“我的小煤窑矿工经历”

20190814期来自:齐鲁晚报

“勤能补拙,笨鸟就得先飞”

“深秋有点凉了,一只巨大的箩筐从井架上垂了下来,我在同村大柳哥的帮助下戴上安全帽系上蓄电池灯,三人一组爬进了大筐。安全绳扣在腰间的皮带上,卷扬机开始缓缓下放,那一刻有点小害怕也有点兴奋,终于可以自己干活赚钱了。”

这是吉忠阳朋友圈里的一条回忆微信。

那是1987年,吉忠阳初中毕业,等着接替父亲当工人。“我那会吊儿郎当的,邻居小刚比我小一岁,在村里的煤井下拉托子,一班约7小时能赚20块钱。”吉忠阳觉得自己身体更好,瞒着母亲找井上管事的要去干活,软磨硬泡人家同意了。

“来了就干吧,仿照别人的样子拉起托子就随巷道爬向采煤区,在巷道的尽头有两个人轮流斜着身子用小镐往下扣煤,另有两个人轮流给我们拉托子的装煤,大家像蚂蚁一样排队往返。”吉忠阳回忆。

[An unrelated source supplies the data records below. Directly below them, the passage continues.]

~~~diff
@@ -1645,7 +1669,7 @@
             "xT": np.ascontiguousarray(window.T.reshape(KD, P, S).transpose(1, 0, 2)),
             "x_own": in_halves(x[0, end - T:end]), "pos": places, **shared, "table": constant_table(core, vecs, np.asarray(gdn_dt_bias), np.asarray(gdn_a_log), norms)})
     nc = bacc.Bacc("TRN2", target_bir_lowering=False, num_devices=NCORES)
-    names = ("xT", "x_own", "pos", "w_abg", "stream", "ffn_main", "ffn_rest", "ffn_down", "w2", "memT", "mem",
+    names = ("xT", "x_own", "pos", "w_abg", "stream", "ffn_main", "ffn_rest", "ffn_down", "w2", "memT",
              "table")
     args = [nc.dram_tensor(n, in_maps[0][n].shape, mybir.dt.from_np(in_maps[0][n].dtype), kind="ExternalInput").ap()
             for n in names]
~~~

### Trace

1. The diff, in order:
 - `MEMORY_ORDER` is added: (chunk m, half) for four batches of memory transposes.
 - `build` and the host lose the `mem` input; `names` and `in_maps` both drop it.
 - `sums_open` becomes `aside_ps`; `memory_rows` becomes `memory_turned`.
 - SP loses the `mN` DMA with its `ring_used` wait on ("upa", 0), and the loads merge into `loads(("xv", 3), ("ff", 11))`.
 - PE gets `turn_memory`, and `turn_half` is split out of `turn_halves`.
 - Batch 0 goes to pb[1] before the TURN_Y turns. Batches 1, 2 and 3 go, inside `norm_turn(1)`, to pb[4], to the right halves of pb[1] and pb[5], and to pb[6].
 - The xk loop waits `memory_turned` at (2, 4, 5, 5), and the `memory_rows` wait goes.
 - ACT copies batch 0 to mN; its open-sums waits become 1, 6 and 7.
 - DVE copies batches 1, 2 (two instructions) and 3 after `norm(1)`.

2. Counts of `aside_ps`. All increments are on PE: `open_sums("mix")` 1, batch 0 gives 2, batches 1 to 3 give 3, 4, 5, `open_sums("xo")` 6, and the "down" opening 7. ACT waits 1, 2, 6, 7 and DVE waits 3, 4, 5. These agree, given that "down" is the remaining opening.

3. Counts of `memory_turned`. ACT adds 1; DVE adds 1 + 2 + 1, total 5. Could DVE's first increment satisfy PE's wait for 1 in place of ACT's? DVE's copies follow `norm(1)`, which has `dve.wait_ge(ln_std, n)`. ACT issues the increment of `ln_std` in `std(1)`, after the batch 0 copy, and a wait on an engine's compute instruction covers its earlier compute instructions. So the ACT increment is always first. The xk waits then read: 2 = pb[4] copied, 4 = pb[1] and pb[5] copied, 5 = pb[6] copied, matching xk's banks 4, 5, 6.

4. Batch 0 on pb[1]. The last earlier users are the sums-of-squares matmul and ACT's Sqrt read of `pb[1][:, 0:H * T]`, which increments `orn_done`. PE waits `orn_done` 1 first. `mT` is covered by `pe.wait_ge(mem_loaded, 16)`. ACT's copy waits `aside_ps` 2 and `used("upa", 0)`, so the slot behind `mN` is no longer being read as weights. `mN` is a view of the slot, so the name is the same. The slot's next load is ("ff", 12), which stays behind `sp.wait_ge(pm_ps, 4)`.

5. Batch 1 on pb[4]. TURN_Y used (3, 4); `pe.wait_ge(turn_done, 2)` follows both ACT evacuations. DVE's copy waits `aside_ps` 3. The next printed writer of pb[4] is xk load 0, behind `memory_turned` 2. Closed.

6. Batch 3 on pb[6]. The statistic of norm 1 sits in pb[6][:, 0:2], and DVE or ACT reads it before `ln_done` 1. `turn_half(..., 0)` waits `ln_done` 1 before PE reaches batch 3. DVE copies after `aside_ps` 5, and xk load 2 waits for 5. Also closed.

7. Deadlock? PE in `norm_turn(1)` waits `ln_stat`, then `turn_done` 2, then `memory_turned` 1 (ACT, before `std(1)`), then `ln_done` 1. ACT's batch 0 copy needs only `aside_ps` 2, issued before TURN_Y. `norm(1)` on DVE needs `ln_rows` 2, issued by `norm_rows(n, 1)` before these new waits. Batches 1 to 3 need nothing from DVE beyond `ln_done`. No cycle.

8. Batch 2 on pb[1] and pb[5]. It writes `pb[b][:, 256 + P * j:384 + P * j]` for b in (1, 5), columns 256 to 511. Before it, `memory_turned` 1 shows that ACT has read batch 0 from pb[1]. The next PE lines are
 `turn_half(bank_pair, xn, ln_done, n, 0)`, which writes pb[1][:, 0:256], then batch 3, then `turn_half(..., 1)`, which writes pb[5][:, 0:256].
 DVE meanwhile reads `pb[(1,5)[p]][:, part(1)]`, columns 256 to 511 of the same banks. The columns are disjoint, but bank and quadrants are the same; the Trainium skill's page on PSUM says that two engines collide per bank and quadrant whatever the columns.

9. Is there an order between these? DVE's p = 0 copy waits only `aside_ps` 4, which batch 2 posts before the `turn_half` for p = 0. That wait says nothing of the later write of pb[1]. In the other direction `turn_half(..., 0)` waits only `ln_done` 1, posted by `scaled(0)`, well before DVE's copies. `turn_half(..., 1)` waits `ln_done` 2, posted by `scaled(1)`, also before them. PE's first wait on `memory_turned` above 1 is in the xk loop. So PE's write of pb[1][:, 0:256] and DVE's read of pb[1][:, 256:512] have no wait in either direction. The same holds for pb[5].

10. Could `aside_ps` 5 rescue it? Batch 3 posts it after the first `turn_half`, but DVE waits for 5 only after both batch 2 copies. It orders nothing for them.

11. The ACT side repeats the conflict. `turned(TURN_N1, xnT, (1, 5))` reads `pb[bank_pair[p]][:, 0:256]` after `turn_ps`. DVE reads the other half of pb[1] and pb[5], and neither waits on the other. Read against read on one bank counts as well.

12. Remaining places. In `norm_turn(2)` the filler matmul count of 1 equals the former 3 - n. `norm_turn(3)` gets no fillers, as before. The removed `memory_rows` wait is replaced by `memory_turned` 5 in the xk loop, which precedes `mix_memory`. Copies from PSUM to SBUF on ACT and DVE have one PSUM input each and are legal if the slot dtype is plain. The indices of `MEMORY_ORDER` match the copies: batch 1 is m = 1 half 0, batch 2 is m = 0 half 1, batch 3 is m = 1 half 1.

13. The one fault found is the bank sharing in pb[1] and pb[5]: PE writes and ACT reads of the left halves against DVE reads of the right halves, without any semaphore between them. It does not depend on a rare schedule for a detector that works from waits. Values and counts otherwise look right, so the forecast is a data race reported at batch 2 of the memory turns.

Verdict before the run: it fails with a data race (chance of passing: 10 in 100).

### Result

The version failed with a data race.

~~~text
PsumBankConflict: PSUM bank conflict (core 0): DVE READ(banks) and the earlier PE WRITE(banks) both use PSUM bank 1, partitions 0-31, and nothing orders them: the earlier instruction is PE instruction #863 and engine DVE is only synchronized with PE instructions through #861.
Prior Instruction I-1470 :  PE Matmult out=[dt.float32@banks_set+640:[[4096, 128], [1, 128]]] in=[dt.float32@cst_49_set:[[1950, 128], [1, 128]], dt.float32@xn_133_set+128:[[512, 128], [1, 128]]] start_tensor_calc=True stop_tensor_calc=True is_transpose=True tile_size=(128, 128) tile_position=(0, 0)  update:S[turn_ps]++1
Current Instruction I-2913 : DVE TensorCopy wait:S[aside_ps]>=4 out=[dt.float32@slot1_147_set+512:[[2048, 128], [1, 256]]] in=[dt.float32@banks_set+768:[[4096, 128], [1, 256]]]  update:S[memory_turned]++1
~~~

前五六趟好奇兴奋加之体力好,在工友们的打骂嬉笑中轻松完成。十七八趟时体力透支,特别是不时听到岩石挤压木柱咔咔的声音让他越来越恐惧,四周全是石头裹着一个肉蛋,一旦遇到塌方怎么办?小刚哥和值班班长说明情况后把他送到井口,“当出井口的一瞬间我大舒一口气,好容易又来到人间!”

下煤窑的事已过去三十二年,早已成尘封记忆。但吉忠阳始终忘不了这段经历:想起那半班煤窑经历有丝对往事的惆怅,现在记录下来,激励自己继续努力奋斗,多一些对生活选择的权利。

他的第一个选择就是不甘于在机电公司做装卸工和仓保员,用自己的聪明找到了一条适合自己奋斗终身的成长之路。

1994年春节之后,因为在装卸工和仓保员的岗位上“不务正业”地表现出了经营能力,吉忠阳被调到山东省机电公司汽车科,通过了相关考试后,实习卖车。“那会都是单排、双排和保加利亚的大头鞋车,最多的时候我一个人一天卖了7辆。”吉忠阳很珍惜这次调岗机会,“勤能补拙”是他回忆这段时光时常用的词,强调自己是一只笨鸟,一定要先飞才能不落后。跟他交流过的人都会觉得他的敬业和谦虚一样发自内心。明明可以自我鼓励一下,吉忠阳一定要自我鞭策,从来不骄傲自满。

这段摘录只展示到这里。